The example enqueues 20 short `ProcessItem` jobs so you can watch batch fetching
and refetch-delay behavior in logs.
## Worker utilities in a web server
The `sendable_worker` example is split across several files. Together they show
that a worker can run beside an HTTP server while `WorkerUtils` is shared with
request handlers.
### `examples/sendable_worker.rs`
This is the example entry point. It:
- builds a worker with `Worker::options()`;
- registers `ExampleTask` and `DatabaseTask`;
- wraps `worker.create_utils()` in `Arc`;
- binds a TCP listener on `127.0.0.1:3000`;
- spawns the worker with `tokio::spawn`;
- spawns a simple HTTP accept loop;
- starts a second worker against the same database URL.
The application waits with `tokio::select!` for a worker task, server task,
secondary worker task, or Ctrl+C.
### `examples/sendable_worker/tasks.rs`
This file defines the two task handlers used by the HTTP example:
- `ExampleTask` logs a name and value, sleeps for 100 milliseconds, and
succeeds.
- `DatabaseTask` uses `ctx.pg_pool()` to run
`SELECT COUNT(*) FROM graphile_worker.jobs` and logs the current job count.
Study this file when a task needs access to the worker's PostgreSQL pool.
### `examples/sendable_worker/http.rs`
This file contains the request dispatcher.
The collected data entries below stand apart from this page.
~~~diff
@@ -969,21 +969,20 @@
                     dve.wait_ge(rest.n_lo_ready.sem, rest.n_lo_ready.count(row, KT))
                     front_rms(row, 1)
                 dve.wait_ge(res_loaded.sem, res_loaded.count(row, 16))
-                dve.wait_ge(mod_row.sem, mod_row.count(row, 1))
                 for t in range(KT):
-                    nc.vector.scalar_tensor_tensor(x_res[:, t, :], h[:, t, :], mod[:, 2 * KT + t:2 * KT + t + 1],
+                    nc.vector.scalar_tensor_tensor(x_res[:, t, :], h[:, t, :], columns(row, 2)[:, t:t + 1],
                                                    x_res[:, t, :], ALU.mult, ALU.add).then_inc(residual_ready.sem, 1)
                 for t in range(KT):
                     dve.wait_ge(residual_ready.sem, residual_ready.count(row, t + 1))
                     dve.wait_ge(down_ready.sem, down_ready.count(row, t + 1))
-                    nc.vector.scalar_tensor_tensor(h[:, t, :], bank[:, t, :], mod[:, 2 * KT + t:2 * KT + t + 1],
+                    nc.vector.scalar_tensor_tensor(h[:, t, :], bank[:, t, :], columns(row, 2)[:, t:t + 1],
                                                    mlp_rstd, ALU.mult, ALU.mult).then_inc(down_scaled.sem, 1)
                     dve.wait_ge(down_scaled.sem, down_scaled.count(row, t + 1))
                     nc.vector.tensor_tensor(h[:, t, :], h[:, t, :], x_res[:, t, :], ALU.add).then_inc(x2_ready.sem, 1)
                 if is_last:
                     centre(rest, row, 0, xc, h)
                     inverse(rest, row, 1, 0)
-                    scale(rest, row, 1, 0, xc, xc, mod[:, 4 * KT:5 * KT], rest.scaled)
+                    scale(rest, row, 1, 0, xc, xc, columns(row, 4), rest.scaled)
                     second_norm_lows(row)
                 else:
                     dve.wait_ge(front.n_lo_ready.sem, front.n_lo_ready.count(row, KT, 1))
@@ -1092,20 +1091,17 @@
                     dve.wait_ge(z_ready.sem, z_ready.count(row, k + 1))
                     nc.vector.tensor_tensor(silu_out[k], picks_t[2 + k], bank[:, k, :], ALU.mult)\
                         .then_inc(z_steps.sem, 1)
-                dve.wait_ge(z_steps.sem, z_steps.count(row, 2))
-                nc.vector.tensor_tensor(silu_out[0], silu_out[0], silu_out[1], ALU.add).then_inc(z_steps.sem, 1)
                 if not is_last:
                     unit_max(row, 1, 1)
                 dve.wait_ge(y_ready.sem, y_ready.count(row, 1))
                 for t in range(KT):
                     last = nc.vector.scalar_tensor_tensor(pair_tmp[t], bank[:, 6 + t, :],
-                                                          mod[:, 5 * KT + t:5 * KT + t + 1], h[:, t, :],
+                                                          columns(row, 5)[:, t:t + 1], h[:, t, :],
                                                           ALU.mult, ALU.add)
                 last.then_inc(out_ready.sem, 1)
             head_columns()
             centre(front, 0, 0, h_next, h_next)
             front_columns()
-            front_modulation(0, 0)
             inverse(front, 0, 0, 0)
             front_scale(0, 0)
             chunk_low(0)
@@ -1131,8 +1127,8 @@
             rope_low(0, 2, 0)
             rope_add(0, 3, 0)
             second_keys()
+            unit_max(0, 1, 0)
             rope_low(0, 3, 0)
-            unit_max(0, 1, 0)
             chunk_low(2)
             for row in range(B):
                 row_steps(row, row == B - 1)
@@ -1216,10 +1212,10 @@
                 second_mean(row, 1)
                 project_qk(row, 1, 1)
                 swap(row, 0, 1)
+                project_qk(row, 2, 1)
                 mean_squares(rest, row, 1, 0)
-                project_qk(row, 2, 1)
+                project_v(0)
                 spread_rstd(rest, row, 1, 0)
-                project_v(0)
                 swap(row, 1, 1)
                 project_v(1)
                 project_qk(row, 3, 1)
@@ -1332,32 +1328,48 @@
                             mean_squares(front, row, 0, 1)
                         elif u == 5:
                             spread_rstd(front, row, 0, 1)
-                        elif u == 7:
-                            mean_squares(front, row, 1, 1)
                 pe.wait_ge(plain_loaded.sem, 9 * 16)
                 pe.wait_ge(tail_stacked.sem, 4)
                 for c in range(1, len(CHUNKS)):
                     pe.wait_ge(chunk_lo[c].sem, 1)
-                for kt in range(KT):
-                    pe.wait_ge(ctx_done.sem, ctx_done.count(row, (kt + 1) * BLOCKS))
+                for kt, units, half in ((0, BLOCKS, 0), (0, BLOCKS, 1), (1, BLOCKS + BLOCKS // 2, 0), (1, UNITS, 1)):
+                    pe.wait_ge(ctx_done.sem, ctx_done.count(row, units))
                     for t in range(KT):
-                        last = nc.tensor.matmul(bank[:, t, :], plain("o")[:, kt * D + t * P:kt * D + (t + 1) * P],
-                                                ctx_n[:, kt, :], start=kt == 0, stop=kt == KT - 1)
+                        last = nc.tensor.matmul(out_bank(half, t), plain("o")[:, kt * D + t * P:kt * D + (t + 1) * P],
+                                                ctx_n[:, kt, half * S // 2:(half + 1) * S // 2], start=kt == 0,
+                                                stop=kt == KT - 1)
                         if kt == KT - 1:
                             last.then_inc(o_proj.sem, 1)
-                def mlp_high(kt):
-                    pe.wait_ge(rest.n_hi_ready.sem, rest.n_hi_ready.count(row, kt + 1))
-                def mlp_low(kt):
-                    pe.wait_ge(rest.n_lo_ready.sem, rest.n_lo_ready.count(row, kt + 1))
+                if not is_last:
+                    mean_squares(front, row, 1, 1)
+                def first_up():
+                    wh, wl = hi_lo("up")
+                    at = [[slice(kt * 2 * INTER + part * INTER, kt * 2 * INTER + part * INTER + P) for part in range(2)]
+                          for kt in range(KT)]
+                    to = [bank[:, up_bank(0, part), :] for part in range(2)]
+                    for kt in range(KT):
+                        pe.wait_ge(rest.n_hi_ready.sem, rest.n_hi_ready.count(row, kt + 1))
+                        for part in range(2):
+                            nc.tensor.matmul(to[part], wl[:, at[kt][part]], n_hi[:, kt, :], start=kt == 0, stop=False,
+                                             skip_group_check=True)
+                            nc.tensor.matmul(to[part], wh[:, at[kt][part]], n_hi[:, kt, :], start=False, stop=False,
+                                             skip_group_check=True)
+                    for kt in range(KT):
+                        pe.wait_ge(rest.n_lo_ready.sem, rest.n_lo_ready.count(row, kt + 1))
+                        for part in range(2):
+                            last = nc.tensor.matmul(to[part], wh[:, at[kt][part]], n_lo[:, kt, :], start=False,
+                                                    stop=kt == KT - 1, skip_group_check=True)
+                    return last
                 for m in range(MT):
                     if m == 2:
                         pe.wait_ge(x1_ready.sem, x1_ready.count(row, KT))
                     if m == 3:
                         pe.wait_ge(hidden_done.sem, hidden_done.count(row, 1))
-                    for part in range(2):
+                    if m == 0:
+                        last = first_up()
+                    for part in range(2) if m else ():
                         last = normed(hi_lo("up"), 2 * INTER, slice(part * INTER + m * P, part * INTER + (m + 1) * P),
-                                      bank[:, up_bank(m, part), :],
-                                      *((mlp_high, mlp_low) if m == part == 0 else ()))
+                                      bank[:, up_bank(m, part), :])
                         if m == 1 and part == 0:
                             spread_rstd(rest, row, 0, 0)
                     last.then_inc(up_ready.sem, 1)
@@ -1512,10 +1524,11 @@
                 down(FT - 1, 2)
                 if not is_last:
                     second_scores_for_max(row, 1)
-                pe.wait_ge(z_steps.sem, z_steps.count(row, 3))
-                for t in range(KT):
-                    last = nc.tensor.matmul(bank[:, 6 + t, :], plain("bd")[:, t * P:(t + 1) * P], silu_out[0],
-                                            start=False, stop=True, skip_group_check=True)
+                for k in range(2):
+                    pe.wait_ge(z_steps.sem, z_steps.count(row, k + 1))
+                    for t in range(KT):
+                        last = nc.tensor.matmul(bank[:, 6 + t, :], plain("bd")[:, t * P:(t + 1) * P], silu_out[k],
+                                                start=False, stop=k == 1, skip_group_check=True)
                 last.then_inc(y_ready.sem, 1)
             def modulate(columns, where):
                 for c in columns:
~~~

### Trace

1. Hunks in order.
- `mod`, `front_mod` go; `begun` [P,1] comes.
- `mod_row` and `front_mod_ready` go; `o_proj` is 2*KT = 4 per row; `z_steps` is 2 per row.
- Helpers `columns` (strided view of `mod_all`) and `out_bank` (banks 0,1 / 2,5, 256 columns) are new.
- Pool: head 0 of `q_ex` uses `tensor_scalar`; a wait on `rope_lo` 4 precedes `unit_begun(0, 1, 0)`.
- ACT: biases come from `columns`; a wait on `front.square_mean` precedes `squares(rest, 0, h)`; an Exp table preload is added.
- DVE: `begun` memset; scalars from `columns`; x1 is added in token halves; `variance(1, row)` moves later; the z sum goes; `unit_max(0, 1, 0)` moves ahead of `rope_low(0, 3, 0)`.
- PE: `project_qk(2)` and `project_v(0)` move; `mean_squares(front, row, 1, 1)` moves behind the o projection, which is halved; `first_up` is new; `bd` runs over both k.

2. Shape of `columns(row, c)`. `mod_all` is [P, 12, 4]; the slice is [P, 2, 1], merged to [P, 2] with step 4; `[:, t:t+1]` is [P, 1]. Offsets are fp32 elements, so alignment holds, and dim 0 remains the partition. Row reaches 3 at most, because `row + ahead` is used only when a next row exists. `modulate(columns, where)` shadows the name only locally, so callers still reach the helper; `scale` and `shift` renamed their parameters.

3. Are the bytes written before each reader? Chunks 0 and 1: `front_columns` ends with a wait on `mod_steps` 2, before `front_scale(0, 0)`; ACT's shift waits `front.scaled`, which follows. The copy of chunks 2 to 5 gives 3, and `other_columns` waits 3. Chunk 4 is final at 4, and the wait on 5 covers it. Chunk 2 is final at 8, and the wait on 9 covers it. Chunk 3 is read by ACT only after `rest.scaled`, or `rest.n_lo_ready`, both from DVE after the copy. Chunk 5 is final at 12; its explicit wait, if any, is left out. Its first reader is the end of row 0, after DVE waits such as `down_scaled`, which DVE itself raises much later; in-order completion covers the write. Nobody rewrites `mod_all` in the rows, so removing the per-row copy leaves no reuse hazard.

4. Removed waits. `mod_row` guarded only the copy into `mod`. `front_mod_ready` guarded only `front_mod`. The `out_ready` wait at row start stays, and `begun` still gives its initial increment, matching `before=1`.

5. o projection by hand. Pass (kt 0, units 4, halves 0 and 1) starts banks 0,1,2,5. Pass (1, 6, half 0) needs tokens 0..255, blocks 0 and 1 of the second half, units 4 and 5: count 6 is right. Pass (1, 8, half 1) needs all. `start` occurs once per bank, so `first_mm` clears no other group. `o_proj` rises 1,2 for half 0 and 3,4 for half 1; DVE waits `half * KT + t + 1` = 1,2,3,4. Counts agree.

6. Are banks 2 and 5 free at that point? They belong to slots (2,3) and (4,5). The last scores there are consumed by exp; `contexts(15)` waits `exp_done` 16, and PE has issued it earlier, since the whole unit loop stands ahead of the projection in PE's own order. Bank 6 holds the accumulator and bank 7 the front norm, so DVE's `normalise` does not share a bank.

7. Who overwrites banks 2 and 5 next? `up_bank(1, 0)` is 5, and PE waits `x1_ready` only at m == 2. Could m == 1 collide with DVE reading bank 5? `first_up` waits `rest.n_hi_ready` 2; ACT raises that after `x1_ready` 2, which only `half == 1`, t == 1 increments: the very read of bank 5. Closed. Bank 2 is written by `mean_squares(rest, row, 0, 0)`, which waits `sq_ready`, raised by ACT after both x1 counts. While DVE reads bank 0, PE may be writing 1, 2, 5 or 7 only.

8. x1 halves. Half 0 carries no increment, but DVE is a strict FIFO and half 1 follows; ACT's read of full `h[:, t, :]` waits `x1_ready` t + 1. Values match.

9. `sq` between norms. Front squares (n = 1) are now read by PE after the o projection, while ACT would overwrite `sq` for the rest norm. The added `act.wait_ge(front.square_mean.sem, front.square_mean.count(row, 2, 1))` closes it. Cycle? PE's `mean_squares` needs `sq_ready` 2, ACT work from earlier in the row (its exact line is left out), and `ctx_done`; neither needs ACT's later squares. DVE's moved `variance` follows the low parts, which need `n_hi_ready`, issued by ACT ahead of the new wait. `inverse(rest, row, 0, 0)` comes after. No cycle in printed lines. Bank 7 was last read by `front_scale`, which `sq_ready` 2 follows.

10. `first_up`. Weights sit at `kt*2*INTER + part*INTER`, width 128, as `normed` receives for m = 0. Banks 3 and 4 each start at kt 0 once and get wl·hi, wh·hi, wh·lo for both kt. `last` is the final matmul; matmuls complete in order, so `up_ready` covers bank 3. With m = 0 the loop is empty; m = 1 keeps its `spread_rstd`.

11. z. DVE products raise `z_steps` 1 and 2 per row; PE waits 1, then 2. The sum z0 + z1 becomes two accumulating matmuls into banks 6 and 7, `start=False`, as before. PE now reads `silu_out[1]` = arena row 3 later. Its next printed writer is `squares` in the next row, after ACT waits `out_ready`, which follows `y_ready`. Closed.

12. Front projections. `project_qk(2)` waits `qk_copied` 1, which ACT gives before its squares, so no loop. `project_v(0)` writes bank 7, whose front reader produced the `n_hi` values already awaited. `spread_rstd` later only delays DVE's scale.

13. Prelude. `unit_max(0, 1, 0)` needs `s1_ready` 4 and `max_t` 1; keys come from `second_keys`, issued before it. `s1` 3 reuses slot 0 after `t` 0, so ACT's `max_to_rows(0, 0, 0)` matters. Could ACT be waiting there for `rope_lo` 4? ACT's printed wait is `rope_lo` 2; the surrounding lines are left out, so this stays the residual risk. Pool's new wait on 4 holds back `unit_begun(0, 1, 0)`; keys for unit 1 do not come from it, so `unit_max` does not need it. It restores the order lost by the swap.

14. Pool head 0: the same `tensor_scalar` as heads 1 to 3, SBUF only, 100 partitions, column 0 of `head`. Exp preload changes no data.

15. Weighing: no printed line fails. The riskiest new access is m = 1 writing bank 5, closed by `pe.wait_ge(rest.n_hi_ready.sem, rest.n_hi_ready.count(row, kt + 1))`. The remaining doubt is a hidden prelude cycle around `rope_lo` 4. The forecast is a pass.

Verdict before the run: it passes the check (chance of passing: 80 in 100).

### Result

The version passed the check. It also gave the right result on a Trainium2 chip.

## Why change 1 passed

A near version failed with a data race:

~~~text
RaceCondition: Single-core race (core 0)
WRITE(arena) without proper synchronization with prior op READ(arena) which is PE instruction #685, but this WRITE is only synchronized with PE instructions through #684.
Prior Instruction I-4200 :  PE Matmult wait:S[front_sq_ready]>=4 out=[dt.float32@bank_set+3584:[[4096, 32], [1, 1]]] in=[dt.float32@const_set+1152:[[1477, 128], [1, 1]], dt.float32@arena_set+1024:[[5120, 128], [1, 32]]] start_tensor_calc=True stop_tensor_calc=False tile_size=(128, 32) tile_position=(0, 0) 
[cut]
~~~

It reads the HTTP request line,
extracts the method and path, and routes:
- `GET /` and `GET /health`;
- `POST /schedule/example?...`;
- `POST /schedule/database?...`;
- everything else to `404 Not Found`.
It is deliberately minimal HTTP parsing, enough to demonstrate sharing
`WorkerUtils` with request handlers.
### `examples/sendable_worker/http/schedule.rs`
This file schedules jobs from HTTP routes.
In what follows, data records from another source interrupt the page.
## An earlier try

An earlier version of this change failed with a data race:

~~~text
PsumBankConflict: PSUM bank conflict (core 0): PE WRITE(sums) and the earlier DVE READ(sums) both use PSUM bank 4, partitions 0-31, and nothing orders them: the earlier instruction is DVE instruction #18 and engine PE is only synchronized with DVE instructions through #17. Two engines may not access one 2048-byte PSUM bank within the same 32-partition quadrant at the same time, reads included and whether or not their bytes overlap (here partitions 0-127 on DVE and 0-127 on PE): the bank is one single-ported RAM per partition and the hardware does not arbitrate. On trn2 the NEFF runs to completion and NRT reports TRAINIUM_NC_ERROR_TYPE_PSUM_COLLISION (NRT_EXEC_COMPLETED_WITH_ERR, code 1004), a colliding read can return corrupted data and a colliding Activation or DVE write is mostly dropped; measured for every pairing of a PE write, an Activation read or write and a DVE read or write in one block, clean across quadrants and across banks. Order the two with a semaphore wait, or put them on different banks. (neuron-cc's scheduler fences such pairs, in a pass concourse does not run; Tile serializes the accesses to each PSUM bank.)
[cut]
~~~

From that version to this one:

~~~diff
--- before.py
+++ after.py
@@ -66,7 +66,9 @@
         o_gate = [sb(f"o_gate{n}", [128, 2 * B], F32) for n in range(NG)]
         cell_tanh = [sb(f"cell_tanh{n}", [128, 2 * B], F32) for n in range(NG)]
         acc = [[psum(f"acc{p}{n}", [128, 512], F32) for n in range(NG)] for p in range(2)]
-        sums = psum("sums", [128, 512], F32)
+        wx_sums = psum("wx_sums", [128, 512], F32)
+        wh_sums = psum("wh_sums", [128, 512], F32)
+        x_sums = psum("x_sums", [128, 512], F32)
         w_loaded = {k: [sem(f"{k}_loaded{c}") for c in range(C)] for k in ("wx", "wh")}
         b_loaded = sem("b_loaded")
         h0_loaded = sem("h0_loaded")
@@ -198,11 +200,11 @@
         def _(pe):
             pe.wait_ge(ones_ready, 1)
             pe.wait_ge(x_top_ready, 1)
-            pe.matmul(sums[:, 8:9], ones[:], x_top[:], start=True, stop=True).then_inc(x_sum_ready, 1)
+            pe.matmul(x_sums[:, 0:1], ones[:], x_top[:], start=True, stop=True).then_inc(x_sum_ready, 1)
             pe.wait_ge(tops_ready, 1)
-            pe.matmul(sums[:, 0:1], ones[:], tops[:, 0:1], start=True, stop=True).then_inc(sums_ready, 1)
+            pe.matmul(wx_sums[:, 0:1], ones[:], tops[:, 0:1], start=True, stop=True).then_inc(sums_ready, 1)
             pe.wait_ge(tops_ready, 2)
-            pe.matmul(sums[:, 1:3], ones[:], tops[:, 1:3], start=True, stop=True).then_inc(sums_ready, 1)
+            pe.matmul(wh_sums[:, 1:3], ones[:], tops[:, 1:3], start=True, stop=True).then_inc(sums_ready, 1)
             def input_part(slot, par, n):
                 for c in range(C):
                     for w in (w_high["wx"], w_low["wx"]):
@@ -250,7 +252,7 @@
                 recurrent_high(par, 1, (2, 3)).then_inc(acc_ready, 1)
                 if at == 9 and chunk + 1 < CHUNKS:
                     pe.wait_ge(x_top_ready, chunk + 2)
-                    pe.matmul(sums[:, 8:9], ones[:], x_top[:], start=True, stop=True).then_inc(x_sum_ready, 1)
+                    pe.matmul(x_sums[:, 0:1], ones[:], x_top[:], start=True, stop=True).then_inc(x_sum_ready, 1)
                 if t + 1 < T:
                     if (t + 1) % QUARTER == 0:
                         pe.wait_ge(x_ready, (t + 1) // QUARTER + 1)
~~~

`schedule_example_task` parses `name` and `value`, then calls
`utils.add_job(ExampleTask { name, value }, Default::default())`.
`schedule_database_task` requires a `query` parameter and uses a richer
`JobSpecBuilder`:
```rust,ignore
let job_spec = JobSpecBuilder::new()
.priority(-10)
.run_at(chrono::Utc::now() + chrono::Duration::seconds(10))
.job_key(format!("db_task_{}", chrono::Utc::now().timestamp()))
.build();
```
This demonstrates scheduling from request input with priority, delay, and job
key options.
### `examples/sendable_worker/http/query.rs`
This helper parses query parameters into a `HashMap<String, String>` and applies
a small percent-decoding function for the encoded characters used by the
example routes.
### `examples/sendable_worker/http/response.rs`
This helper writes a plain-text HTTP response to a `TcpStream`, including status
line, content length, content type, and body.